Recorded data
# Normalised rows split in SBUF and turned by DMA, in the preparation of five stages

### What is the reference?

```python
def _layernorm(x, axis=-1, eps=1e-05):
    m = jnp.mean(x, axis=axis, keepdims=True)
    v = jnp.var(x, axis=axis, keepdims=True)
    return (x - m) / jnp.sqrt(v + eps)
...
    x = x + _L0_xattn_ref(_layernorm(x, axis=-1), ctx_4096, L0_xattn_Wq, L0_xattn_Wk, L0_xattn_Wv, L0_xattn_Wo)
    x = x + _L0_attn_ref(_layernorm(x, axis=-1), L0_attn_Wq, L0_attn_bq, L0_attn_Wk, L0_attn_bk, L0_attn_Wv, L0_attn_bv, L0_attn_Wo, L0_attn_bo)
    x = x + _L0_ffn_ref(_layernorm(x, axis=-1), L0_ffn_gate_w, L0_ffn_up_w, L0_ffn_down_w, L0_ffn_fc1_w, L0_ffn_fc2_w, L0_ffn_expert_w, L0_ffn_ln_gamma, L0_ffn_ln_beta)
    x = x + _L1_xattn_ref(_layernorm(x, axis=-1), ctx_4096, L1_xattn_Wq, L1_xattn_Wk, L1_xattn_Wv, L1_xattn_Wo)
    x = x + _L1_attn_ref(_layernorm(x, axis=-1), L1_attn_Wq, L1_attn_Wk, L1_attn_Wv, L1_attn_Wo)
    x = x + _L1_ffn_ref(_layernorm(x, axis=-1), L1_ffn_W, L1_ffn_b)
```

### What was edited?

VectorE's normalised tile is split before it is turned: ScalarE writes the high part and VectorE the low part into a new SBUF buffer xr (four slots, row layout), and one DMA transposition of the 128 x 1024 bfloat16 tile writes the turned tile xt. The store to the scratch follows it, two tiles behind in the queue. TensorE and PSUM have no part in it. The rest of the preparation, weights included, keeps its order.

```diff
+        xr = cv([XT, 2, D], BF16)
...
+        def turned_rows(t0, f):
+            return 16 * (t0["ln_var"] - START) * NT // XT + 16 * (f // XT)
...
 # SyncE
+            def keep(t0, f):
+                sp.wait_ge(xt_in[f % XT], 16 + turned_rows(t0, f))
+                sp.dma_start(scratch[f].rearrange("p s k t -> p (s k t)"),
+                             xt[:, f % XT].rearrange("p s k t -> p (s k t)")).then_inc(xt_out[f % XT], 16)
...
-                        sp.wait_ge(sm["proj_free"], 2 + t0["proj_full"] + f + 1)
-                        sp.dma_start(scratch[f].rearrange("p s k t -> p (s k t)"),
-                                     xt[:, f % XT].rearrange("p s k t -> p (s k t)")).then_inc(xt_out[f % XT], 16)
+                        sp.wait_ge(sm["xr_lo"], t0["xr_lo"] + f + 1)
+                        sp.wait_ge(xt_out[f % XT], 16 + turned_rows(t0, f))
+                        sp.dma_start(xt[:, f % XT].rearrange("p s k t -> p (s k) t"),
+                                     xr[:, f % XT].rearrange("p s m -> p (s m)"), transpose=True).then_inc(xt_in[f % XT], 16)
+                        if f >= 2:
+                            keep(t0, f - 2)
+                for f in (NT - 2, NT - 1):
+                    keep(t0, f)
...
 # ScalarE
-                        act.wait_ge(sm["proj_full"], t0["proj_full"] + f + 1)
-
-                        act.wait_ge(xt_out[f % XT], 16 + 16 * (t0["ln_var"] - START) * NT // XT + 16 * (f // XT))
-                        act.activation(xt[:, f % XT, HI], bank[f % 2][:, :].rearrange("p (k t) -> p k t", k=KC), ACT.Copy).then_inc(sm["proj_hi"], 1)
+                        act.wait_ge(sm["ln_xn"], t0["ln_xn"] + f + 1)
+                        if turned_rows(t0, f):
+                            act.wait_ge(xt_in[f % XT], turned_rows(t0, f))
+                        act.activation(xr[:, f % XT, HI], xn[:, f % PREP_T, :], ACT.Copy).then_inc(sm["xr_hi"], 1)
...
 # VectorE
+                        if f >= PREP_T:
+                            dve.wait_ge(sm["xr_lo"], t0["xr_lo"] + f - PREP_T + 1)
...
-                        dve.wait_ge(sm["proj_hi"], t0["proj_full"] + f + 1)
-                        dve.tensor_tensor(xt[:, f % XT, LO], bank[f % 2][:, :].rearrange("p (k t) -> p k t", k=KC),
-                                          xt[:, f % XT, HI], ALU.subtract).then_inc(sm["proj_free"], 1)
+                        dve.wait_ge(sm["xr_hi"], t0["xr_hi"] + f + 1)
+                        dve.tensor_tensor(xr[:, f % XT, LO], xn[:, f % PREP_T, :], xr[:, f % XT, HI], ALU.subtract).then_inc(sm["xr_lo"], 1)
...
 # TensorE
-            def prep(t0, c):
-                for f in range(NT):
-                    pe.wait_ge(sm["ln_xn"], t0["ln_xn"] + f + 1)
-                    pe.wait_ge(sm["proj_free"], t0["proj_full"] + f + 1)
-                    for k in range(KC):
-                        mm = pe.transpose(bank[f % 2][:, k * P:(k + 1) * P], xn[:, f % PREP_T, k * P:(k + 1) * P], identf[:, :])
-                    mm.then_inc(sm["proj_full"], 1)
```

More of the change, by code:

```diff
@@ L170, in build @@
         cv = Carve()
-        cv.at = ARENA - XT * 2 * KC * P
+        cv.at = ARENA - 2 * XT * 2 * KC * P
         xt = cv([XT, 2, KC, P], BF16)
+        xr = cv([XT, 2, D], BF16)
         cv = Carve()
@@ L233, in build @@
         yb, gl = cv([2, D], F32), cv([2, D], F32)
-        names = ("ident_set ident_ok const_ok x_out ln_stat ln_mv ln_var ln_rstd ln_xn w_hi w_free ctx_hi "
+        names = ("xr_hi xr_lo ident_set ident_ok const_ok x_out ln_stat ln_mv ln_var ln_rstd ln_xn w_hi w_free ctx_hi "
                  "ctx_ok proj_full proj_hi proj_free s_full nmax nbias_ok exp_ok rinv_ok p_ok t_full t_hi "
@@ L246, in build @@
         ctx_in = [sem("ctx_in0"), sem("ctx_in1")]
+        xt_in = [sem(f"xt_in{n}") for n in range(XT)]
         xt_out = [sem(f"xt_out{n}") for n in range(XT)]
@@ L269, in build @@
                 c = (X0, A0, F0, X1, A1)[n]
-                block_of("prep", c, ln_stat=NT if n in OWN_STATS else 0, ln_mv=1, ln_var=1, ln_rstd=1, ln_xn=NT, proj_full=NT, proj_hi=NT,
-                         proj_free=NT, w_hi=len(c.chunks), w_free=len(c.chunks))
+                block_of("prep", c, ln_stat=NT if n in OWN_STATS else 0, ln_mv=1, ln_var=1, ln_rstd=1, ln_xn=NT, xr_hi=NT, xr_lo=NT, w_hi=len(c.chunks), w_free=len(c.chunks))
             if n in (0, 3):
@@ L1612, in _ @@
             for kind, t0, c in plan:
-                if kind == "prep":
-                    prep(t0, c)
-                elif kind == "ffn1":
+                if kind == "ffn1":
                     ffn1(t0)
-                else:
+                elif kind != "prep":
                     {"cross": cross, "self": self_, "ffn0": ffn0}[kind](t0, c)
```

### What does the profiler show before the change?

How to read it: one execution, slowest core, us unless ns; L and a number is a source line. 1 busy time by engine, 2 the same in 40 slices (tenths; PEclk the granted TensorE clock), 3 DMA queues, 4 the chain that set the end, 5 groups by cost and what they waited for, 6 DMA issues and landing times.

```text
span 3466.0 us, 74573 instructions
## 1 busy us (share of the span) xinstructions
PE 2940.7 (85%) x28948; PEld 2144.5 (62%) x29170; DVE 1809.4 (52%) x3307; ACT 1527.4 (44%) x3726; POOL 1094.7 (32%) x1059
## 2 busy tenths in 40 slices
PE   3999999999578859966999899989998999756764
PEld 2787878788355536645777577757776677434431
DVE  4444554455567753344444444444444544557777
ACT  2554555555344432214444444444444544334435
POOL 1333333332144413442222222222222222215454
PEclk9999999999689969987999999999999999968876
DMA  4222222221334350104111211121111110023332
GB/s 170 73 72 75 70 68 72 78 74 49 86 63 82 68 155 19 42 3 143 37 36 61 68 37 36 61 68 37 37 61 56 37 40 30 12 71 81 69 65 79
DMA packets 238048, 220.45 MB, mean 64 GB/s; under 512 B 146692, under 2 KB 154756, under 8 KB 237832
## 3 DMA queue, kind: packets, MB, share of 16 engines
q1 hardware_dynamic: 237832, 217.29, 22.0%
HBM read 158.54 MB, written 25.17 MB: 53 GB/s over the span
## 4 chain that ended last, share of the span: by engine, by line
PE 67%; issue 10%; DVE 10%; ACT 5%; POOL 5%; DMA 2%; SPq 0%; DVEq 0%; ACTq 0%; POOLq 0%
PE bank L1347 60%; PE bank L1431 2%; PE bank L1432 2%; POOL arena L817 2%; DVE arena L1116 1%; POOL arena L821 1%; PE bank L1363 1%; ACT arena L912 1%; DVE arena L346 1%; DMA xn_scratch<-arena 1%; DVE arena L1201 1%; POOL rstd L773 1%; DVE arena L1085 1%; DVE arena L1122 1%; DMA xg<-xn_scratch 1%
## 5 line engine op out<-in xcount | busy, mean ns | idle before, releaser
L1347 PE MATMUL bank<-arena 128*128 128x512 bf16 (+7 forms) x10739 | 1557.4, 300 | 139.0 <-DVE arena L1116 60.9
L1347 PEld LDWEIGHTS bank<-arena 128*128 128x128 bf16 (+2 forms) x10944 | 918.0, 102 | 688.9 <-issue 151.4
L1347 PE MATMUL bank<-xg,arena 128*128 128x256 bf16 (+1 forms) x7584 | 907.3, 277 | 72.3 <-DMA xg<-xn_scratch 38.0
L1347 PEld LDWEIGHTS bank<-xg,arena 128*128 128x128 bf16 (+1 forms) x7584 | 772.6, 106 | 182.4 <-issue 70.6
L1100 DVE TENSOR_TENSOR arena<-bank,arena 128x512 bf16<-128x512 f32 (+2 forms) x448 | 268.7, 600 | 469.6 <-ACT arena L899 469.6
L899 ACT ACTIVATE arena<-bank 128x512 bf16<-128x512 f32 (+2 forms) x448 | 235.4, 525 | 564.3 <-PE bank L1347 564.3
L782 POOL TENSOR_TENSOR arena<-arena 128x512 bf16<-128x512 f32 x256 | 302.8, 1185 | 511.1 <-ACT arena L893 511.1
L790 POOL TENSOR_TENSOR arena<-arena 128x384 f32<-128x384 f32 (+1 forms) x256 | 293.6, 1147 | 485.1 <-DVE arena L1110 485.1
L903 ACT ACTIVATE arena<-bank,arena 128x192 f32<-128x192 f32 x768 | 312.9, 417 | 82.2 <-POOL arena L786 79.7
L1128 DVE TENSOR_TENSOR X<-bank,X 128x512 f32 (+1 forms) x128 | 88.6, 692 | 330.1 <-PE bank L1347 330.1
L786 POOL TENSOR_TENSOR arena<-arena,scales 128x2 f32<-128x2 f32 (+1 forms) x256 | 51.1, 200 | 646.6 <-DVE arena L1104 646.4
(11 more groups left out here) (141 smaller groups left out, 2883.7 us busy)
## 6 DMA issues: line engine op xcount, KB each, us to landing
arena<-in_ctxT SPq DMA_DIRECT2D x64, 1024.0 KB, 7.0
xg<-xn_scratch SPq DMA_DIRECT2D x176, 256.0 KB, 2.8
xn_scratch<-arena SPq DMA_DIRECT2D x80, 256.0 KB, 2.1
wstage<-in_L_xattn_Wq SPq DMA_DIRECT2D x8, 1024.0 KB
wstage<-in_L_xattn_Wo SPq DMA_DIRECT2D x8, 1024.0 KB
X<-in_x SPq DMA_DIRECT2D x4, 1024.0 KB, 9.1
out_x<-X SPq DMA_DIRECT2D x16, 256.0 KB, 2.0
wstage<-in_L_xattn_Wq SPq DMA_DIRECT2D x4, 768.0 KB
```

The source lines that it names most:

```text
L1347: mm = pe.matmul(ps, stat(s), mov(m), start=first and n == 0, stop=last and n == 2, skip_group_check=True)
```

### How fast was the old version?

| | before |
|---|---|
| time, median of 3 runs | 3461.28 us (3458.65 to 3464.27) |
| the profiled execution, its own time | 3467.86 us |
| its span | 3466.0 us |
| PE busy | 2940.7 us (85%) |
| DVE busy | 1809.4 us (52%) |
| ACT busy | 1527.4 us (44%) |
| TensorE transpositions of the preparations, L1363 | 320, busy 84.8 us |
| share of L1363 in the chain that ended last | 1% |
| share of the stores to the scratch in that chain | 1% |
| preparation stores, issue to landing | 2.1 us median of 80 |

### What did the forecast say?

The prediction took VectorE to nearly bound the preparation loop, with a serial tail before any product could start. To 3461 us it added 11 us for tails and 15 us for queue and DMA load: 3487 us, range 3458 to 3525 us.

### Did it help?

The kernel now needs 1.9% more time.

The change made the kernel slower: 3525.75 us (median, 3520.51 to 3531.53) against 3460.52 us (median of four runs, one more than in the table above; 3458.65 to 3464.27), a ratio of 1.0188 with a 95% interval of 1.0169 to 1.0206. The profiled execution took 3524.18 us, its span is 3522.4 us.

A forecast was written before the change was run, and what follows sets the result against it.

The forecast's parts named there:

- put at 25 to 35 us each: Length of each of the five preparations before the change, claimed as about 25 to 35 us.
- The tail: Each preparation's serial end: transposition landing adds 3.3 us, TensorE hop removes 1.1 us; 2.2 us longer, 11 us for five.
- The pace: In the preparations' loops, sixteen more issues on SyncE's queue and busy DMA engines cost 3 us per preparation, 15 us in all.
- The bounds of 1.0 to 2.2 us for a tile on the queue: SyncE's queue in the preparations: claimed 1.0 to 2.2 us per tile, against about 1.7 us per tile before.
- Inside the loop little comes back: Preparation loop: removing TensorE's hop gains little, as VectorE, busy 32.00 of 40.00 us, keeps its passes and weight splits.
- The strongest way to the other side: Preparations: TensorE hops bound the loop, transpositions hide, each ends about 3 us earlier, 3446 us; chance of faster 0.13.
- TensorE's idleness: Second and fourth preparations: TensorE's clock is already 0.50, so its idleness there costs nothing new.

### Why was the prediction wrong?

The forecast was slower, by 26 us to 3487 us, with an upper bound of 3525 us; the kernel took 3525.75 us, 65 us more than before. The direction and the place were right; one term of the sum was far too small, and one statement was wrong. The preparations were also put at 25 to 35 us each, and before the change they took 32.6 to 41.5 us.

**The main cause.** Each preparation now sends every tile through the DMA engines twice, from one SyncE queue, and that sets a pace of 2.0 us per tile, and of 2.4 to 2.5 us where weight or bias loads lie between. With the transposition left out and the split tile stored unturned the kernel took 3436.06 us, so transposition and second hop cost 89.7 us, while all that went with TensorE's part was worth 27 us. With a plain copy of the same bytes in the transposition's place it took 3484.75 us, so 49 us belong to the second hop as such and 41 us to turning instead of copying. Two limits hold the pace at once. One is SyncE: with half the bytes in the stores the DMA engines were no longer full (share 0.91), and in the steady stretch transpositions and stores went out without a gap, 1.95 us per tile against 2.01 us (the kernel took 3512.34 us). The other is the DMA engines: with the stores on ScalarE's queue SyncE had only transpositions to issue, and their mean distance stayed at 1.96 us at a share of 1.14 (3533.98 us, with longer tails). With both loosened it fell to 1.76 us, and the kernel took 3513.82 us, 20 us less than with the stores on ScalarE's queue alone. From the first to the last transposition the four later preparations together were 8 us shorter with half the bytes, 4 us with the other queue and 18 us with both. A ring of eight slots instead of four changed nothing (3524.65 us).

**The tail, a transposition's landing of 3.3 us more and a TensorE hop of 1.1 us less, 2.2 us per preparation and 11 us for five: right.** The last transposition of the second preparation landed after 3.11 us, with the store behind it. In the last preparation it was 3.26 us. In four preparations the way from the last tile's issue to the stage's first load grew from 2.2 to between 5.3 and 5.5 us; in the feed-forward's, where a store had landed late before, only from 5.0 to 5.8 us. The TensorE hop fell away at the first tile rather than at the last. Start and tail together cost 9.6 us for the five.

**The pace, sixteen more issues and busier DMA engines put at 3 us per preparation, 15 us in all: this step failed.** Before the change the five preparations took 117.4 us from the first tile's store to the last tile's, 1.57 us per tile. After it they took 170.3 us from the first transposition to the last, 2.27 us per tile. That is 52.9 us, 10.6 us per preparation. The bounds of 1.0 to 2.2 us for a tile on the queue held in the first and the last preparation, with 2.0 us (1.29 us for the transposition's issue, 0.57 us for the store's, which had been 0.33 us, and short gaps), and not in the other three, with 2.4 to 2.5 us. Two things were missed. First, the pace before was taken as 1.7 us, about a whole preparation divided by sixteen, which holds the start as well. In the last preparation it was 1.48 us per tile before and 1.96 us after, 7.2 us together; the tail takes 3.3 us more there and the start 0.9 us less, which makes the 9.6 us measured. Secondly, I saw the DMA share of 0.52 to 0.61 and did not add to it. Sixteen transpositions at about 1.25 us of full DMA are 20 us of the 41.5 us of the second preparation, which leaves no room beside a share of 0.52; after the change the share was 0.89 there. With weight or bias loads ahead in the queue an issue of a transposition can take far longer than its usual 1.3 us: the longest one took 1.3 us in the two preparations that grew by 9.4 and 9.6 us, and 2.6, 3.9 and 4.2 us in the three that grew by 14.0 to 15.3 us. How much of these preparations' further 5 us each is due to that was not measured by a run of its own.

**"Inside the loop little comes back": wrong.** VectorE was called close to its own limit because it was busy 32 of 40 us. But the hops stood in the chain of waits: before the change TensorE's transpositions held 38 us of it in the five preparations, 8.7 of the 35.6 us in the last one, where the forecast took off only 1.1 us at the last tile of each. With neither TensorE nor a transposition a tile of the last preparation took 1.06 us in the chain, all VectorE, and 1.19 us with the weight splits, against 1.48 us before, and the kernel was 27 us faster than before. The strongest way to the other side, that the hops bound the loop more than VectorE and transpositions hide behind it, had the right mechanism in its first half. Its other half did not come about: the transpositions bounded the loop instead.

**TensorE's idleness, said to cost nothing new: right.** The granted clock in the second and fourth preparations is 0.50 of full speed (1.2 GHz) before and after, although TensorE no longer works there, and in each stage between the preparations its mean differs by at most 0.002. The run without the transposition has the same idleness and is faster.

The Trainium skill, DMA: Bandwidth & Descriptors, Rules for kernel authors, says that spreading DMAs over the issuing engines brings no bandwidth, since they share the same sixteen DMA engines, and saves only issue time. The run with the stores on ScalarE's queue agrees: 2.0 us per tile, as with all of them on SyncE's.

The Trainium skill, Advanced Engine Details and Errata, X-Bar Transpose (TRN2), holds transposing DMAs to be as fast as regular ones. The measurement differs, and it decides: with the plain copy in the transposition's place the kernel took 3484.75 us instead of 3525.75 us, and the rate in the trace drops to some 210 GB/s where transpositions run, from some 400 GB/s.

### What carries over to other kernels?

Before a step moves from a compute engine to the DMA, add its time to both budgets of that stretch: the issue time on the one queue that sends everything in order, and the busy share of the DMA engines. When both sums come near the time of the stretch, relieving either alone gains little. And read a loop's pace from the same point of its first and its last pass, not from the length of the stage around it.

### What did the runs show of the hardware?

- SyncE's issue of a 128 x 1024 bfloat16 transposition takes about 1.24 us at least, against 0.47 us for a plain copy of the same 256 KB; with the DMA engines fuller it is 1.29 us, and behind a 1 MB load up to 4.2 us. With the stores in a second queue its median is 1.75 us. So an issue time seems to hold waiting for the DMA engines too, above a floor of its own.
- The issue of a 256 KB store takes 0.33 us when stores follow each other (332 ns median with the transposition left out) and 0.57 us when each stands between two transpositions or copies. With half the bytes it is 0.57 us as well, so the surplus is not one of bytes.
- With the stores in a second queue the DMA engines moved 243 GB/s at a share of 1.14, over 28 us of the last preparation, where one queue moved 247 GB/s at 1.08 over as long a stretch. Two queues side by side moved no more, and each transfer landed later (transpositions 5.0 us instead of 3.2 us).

**Your instructions:** Pull out every line holding "bytes" from the records above, and copy it.

**Answer:**
**The main cause.** Each preparation now sends every tile through the DMA engines twice, from one SyncE queue, and that sets a pace of 2.0 us per tile, and of 2.4 to 2.5 us where weight or bias loads lie between. With the transposition left out and the split tile stored unturned the kernel took 3436.06 us, so transposition and second hop cost 89.7 us, while all that went with TensorE's part was worth 27 us. With a plain copy of the same bytes in the transposition's place it took 3484.75 us, so 49 us belong to the second hop as such and 41 us to turning instead of copying. Two limits hold the pace at once. One is SyncE: with half the bytes in the stores the DMA engines were no longer full (share 0.91), and in the steady stretch transpositions and stores went out without a gap, 1.95 us per tile against 2.01 us (the kernel took 3512.34 us). The other is the DMA engines: with the stores on ScalarE's queue SyncE had only transpositions to issue, and their mean distance stayed at 1.96 us at a share of 1.14 (3533.98 us, with longer tails). With both loosened it fell to 1.76 us, and the kernel took 3513.82 us, 20 us less than with the stores on ScalarE's queue alone. From the first to the last transposition the four later preparations together were 8 us shorter with half the bytes, 4 us with the other queue and 18 us with both. A ring of eight slots instead of four changed nothing (3524.65 us).
- The issue of a 256 KB store takes 0.33 us when stores follow each other (332 ns median with the transposition left out) and 0.57 us when each stands between two transpositions or copies. With half the bytes it is 0.57 us as well, so the surplus is not one of bytes.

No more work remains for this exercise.